* **Task instructions**
Your task is to repeat exactly the lines below between the line holding "the printed lines." and the line holding "expected to pass.", inclusive, and only those.

* **Exercise data**
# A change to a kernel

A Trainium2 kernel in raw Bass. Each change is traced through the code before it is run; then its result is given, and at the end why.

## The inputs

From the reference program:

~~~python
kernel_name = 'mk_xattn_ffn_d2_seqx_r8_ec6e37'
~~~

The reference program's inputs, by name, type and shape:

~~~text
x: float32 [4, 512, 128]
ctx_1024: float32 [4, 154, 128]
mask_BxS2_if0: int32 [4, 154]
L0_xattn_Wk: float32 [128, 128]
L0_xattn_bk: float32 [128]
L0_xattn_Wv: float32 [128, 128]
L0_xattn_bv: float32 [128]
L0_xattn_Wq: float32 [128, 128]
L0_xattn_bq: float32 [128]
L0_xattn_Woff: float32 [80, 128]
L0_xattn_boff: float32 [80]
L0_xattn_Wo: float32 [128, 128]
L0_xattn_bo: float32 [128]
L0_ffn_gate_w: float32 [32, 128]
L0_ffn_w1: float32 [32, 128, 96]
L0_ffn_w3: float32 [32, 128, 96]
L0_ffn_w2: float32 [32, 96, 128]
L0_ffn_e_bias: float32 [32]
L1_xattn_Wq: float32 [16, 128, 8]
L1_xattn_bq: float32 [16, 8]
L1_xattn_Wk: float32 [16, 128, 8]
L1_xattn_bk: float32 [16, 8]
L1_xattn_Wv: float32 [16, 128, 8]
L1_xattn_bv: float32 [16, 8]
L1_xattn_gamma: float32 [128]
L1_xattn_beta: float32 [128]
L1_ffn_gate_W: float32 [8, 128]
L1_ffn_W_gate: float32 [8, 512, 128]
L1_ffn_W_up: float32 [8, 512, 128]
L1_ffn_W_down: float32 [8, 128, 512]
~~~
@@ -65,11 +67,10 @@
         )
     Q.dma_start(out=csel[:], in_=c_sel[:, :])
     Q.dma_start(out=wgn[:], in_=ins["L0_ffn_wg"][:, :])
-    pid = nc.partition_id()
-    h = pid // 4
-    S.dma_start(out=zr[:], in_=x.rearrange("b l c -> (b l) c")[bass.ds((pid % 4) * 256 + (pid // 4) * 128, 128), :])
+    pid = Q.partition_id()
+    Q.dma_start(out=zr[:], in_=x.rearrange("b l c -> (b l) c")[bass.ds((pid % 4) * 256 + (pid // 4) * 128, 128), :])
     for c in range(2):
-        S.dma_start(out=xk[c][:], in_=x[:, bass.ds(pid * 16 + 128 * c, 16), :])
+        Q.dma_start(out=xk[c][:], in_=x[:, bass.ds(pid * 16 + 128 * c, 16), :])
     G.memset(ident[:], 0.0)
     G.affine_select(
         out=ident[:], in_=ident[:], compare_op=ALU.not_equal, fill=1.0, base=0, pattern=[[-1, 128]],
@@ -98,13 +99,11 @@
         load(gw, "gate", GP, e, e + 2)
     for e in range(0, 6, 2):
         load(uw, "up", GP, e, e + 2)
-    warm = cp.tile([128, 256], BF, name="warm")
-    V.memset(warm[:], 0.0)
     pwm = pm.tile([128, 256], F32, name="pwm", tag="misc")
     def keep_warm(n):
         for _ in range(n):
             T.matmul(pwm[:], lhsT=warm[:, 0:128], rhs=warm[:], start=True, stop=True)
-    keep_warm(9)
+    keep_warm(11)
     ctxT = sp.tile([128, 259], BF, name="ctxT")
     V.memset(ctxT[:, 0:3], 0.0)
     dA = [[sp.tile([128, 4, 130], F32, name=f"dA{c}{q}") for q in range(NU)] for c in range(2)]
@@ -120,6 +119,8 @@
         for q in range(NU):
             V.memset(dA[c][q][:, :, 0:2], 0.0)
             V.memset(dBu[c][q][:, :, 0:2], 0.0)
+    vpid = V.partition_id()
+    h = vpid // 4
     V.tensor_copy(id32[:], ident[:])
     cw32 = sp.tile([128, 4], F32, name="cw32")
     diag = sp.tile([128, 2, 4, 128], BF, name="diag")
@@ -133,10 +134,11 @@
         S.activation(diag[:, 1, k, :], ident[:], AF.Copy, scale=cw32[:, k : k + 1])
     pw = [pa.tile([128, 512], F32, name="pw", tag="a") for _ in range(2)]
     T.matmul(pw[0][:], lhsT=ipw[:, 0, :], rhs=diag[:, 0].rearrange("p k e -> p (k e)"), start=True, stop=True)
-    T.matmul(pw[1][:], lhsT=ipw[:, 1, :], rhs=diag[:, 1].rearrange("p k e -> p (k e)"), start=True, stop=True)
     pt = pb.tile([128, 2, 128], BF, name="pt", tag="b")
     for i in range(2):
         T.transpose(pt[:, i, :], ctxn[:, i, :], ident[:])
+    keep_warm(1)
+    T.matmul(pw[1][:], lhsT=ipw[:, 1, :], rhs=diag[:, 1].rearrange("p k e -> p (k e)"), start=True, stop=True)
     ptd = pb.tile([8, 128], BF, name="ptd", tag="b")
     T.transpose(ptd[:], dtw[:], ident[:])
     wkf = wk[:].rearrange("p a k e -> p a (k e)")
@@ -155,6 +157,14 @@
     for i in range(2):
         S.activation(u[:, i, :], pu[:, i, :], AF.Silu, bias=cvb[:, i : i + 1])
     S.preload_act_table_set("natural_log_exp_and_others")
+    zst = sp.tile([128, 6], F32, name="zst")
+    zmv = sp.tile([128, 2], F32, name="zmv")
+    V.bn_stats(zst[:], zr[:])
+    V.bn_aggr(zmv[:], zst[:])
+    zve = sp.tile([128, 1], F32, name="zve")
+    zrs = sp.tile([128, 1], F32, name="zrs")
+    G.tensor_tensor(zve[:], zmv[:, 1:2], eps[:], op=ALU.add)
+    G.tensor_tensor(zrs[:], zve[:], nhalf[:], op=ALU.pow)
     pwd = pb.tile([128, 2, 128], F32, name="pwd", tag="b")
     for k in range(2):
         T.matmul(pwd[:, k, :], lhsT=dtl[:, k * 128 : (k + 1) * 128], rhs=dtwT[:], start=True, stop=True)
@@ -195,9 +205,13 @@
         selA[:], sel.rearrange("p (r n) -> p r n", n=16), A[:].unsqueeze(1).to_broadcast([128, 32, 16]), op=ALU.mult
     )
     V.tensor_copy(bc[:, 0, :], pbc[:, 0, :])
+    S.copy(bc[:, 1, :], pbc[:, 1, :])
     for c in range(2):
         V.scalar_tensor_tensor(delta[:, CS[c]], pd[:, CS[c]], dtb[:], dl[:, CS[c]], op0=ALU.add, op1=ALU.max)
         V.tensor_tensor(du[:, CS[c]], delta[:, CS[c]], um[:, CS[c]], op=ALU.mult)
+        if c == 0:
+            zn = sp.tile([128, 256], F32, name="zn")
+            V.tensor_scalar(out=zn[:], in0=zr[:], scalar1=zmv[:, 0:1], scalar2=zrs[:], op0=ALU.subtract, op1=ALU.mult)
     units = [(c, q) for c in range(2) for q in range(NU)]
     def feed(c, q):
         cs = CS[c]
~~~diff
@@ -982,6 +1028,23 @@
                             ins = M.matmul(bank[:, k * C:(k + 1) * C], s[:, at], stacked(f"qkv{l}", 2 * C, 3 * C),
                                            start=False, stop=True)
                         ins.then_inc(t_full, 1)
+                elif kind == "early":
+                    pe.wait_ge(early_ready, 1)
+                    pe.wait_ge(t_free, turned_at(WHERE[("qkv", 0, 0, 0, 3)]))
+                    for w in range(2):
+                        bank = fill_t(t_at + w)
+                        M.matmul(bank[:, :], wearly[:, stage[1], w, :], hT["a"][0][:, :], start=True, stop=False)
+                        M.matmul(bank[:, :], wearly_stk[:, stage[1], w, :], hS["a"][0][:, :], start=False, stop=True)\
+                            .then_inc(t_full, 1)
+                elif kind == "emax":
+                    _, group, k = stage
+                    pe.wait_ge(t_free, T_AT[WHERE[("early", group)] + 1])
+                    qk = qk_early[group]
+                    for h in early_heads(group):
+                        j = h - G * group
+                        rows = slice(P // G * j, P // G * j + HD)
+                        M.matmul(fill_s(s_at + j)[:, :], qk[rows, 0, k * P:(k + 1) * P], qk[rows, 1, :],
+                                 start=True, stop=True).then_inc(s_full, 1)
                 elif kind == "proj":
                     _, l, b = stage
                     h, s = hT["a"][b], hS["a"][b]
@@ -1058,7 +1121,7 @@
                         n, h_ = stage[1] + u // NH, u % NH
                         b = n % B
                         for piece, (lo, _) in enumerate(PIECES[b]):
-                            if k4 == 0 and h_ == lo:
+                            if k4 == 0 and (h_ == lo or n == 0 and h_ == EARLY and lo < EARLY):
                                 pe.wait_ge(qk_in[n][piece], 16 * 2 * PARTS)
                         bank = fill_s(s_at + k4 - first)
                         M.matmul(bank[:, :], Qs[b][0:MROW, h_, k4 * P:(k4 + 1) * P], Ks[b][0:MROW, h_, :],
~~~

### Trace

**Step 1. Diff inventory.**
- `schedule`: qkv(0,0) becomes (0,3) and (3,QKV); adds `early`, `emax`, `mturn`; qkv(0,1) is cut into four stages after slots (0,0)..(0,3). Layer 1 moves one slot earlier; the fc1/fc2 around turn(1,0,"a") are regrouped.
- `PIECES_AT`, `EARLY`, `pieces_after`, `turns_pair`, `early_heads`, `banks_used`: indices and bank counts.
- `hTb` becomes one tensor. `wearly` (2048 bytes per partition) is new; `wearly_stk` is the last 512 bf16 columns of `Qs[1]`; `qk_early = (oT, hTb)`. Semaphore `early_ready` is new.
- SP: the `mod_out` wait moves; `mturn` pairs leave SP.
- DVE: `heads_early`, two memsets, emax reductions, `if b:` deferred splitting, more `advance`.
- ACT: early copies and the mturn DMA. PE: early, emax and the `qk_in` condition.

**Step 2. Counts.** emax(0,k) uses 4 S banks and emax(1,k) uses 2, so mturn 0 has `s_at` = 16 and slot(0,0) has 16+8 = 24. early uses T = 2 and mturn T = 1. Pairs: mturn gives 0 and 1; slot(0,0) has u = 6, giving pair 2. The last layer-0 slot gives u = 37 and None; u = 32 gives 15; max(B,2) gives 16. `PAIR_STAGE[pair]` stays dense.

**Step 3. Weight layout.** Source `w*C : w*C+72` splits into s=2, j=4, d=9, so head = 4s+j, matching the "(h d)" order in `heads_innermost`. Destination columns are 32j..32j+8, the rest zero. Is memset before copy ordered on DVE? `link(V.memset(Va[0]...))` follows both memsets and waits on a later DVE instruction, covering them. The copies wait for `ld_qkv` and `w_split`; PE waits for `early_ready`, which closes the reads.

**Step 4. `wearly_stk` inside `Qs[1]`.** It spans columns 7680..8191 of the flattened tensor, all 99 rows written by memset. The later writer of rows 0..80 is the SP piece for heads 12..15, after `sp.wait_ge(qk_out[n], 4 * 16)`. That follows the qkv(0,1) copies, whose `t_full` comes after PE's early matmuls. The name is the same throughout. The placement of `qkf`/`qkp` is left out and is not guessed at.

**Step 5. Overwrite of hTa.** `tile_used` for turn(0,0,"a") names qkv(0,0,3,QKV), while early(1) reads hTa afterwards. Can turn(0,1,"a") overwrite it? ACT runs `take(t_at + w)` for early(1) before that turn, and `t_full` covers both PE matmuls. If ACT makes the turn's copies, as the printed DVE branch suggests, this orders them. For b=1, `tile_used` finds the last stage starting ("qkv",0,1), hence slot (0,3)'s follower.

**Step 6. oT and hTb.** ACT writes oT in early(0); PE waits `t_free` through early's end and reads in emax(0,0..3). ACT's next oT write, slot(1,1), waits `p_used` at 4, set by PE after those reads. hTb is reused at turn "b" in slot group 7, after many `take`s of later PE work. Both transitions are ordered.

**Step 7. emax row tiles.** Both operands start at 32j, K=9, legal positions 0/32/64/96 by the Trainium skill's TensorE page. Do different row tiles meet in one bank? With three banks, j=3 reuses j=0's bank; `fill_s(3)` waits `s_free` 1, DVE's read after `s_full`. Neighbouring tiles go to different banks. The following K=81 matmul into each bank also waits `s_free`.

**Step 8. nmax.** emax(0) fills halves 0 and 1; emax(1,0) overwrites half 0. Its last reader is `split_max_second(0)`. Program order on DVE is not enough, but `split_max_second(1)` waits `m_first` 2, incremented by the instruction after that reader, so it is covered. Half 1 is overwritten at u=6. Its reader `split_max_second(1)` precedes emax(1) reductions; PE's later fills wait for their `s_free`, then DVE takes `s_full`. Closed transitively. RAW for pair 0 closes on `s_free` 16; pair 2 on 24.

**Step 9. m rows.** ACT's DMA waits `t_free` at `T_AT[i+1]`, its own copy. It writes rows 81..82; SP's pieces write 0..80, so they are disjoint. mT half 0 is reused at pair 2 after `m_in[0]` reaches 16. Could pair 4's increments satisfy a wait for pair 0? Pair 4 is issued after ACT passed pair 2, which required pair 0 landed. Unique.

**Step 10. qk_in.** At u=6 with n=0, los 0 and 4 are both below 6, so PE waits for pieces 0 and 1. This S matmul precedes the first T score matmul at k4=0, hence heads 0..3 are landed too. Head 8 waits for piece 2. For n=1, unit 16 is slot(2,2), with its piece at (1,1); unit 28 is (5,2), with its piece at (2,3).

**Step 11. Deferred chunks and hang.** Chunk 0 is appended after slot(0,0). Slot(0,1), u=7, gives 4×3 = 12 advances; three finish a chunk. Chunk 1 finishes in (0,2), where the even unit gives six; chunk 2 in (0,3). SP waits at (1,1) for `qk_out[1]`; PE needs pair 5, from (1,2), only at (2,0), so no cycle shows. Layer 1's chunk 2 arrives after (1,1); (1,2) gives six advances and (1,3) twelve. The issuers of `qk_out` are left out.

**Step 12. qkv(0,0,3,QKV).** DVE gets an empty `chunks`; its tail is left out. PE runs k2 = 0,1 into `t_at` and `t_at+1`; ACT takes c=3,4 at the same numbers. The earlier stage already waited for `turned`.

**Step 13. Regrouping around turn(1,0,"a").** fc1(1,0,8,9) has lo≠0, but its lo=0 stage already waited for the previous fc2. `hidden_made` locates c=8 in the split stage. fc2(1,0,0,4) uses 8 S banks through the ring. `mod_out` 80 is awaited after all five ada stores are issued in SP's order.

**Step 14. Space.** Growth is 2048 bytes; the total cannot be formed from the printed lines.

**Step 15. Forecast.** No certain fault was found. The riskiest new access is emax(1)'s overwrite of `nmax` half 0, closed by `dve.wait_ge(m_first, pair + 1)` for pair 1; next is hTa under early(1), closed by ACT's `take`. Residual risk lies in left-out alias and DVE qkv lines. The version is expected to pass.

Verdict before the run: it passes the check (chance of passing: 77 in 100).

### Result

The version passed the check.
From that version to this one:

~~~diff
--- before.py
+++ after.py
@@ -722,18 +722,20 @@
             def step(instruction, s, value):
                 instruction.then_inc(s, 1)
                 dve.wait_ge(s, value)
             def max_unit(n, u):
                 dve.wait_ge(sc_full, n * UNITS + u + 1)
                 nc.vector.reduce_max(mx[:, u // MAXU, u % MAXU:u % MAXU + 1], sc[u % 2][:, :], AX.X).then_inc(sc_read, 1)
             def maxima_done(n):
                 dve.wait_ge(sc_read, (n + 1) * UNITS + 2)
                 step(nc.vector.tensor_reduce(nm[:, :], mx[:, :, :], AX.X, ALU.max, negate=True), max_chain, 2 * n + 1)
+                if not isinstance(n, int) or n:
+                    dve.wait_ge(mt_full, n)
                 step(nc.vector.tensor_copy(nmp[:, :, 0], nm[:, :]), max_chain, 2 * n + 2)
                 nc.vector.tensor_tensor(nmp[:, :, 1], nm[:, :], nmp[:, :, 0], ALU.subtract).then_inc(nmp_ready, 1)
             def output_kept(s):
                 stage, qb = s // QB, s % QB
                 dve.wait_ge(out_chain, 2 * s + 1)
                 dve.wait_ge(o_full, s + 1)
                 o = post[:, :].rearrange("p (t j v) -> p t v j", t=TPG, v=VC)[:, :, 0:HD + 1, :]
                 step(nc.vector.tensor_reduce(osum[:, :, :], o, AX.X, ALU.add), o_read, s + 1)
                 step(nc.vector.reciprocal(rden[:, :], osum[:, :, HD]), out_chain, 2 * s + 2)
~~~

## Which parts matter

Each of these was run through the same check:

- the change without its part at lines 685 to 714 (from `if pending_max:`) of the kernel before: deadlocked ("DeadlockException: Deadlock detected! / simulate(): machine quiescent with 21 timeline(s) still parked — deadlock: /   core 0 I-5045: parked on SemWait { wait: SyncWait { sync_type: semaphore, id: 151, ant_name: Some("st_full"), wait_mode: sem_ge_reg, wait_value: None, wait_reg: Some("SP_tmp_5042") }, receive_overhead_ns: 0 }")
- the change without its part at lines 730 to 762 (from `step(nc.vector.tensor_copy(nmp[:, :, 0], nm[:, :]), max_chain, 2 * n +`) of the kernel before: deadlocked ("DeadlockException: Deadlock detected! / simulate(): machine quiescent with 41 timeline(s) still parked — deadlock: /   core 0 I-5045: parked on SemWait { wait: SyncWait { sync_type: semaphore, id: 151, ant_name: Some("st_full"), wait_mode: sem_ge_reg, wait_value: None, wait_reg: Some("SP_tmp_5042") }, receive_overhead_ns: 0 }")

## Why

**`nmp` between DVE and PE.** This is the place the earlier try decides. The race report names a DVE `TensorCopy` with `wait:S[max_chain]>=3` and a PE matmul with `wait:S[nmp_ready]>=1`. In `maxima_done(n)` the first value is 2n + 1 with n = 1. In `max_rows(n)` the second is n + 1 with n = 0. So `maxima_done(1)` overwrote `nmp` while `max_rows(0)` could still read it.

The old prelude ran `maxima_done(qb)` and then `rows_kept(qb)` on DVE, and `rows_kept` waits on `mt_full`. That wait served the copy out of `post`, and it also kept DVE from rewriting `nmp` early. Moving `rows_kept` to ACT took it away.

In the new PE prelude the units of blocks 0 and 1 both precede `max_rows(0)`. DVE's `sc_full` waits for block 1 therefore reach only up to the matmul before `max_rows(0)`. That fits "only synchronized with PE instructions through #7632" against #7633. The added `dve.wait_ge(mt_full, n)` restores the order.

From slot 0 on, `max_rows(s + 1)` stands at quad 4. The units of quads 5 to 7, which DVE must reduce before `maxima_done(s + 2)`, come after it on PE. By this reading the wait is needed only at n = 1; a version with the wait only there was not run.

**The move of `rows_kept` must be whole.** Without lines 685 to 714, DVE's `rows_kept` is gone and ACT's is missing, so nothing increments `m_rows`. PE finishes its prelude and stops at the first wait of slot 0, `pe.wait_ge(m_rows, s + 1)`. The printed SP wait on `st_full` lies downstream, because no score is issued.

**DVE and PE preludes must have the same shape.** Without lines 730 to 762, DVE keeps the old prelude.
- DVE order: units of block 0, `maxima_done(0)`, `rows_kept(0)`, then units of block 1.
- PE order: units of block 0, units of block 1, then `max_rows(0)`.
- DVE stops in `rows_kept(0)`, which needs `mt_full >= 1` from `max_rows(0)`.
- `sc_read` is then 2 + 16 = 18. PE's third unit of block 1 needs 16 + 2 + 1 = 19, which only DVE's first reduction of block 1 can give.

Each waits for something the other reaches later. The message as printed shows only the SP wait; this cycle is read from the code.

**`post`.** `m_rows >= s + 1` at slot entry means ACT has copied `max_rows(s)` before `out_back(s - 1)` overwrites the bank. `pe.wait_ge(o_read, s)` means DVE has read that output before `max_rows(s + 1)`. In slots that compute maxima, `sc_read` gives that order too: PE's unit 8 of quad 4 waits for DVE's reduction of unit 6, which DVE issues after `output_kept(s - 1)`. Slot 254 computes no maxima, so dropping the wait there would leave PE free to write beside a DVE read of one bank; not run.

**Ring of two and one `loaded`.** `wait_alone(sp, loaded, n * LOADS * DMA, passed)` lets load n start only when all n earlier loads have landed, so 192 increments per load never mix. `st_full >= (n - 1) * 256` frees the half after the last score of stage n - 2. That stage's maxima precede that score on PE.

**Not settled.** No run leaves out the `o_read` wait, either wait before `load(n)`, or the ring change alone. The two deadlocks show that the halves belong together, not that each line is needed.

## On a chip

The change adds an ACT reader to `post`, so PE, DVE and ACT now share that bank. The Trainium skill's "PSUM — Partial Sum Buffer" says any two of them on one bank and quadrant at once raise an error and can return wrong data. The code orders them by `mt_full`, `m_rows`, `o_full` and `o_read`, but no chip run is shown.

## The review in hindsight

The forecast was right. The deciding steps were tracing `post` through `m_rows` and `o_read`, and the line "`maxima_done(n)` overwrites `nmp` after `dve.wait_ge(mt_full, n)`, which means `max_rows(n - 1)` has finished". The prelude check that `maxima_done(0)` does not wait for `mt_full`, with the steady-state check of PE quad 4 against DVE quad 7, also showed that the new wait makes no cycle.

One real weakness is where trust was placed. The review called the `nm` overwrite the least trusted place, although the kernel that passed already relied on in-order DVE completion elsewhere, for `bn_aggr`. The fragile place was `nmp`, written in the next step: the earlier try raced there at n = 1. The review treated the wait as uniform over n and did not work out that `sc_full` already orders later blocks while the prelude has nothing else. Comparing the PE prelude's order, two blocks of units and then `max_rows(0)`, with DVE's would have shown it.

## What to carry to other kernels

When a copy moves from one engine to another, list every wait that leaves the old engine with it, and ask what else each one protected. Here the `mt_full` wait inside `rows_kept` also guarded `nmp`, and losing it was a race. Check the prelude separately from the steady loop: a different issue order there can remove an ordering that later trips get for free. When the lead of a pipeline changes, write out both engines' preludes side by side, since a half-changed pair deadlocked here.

* **Written solution**
**Step 14. Space.** Growth is 2048 bytes; the total cannot be formed from the printed lines.

**Step 15. Forecast.** No certain fault was found. The riskiest new access is emax(1)'s overwrite of `nmax` half 0, closed by `dve.wait_ge(m_first, pair + 1)` for pair 1; next is hTa under early(1), closed by ACT's `take`. Residual risk lies in left-out alias and DVE qkv lines. The version is expected to pass.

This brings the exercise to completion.